**WHAT IS BEING ASKED**
Across the whole listing, filter for the string "five" and copy every line that has it.

● ● ● ●

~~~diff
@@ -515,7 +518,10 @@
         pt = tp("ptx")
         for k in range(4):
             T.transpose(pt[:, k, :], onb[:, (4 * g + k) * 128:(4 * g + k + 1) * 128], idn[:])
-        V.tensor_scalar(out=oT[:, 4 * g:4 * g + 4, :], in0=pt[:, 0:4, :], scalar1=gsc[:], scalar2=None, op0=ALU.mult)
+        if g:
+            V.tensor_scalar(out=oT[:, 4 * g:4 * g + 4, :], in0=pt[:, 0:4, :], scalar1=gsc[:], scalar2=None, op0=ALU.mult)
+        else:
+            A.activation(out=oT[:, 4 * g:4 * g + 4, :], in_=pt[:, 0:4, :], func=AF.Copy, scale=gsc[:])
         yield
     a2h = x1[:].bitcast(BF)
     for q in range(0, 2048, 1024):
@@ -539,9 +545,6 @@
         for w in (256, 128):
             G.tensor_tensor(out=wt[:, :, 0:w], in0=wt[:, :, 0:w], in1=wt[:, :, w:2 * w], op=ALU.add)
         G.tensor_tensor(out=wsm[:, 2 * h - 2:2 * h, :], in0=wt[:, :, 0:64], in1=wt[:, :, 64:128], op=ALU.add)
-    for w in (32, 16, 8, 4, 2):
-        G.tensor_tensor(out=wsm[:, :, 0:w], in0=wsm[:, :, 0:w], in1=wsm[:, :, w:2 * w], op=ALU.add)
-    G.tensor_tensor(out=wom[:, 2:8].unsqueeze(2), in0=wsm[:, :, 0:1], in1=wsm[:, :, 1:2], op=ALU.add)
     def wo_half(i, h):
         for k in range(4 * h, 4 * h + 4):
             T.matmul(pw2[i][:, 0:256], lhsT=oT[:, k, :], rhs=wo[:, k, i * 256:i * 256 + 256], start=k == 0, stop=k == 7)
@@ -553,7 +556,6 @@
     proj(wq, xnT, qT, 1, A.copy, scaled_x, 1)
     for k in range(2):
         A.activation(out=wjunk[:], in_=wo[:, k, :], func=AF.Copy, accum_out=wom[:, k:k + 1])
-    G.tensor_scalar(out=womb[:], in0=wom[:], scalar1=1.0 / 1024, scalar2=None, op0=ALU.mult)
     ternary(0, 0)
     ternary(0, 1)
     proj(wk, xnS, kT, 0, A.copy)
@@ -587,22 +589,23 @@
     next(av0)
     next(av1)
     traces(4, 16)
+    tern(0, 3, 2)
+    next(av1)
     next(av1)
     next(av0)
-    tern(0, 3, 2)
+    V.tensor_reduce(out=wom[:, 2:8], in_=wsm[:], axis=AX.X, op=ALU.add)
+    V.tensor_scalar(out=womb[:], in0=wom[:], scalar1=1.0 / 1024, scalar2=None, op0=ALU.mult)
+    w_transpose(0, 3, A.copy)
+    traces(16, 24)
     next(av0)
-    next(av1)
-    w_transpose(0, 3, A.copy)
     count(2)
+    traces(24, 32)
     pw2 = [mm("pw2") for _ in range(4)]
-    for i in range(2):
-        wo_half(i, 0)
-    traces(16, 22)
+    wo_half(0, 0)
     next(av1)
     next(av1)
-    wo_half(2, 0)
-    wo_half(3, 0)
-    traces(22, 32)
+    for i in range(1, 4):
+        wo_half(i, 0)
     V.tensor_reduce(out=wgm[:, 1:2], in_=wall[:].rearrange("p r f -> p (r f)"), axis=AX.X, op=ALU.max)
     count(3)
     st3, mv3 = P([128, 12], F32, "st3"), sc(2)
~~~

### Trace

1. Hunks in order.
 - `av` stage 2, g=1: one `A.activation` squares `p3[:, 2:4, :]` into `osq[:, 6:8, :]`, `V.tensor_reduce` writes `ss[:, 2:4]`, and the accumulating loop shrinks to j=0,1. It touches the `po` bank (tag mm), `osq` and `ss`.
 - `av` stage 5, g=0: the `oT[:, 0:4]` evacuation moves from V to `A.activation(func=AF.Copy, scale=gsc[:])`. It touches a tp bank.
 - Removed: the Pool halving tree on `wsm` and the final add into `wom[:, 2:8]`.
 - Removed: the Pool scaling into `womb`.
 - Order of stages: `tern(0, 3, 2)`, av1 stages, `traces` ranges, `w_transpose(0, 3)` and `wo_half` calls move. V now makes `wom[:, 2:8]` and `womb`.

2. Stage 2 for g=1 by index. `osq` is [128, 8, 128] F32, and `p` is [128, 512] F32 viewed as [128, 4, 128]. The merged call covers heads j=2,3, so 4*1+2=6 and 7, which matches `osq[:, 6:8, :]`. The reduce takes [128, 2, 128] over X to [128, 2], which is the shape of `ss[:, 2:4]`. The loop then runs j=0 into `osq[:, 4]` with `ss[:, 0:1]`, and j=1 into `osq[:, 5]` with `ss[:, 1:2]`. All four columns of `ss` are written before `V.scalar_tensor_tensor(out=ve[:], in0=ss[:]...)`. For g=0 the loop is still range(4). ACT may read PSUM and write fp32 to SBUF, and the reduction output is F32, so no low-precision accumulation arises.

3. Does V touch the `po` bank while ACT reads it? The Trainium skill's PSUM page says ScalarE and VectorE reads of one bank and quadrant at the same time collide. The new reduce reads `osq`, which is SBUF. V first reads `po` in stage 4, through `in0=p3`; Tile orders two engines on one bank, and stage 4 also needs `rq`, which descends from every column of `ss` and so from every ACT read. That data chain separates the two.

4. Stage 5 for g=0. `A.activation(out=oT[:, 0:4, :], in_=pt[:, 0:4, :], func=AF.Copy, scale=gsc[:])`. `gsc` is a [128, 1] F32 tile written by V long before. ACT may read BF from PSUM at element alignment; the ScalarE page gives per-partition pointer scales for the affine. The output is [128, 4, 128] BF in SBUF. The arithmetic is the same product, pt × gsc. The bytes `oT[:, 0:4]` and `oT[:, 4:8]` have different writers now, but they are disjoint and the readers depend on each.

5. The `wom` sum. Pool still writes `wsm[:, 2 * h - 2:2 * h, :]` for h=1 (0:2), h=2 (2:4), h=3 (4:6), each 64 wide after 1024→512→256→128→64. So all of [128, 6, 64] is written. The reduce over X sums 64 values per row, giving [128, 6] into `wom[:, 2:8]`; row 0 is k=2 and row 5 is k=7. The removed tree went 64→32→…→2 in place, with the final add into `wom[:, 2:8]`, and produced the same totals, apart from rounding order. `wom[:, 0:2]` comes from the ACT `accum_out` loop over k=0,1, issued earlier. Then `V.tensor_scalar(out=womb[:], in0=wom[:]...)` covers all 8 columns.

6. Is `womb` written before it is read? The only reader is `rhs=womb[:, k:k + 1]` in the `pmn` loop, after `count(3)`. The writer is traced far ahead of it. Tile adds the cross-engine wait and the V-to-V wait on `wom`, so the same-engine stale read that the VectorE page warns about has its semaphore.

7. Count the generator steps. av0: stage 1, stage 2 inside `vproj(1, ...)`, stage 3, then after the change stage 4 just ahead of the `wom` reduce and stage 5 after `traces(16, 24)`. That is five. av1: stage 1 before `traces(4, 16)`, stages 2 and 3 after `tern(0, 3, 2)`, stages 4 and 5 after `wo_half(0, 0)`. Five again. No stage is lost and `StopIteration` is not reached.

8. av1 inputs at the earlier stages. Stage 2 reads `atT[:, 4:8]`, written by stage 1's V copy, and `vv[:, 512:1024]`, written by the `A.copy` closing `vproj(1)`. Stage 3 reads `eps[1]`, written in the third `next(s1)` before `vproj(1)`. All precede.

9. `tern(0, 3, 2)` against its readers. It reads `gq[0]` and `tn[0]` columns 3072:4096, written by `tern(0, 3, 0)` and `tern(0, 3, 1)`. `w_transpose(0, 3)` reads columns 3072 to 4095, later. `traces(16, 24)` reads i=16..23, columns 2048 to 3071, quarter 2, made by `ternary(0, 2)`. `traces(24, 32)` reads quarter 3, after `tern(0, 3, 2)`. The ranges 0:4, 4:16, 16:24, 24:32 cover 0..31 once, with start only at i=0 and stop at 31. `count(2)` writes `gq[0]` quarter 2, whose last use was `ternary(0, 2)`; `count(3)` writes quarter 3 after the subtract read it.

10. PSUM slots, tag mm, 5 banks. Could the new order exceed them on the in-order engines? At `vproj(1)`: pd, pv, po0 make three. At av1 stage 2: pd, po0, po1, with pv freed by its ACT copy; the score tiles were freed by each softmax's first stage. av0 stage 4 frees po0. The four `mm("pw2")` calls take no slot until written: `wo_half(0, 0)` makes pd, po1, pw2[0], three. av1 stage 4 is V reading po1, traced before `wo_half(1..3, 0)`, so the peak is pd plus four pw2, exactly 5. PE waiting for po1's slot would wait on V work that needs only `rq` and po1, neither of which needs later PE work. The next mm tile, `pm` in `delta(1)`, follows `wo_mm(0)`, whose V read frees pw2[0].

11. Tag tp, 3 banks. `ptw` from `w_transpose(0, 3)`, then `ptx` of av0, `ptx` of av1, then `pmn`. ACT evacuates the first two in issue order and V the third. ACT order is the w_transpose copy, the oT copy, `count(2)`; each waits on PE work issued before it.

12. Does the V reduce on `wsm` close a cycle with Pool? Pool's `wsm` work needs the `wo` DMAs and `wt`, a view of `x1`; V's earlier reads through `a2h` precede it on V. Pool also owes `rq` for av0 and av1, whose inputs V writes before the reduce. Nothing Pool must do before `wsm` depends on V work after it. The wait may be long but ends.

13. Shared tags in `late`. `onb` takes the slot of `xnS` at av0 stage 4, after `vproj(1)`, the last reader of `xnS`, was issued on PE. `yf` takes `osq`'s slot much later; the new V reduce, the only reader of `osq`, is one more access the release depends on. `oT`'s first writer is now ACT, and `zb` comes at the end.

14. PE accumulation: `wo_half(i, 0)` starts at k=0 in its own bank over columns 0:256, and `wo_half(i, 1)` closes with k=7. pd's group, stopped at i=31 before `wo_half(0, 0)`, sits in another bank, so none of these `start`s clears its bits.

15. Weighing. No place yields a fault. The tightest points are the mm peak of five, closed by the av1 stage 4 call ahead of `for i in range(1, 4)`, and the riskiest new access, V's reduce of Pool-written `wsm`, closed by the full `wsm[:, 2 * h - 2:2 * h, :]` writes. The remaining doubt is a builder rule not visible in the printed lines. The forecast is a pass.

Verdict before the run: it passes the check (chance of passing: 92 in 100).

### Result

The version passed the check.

● ● ● ●

**SOLUTION BELOW**
7. Count the generator steps. av0: stage 1, stage 2 inside `vproj(1, ...)`, stage 3, then after the change stage 4 just ahead of the `wom` reduce and stage 5 after `traces(16, 24)`. That is five. av1: stage 1 before `traces(4, 16)`, stages 2 and 3 after `tern(0, 3, 2)`, stages 4 and 5 after `wo_half(0, 0)`. Five again. No stage is lost and `StopIteration` is not reached.
15. Weighing. No place yields a fault. The tightest points are the mm peak of five, closed by the av1 stage 4 call ahead of `for i in range(1, 4)`, and the riskiest new access, V's reduce of Pool-written `wsm`, closed by the full `wsm[:, 2 * h - 2:2 * h, :]` writes. The remaining doubt is a builder rule not visible in the printed lines. The forecast is a pass.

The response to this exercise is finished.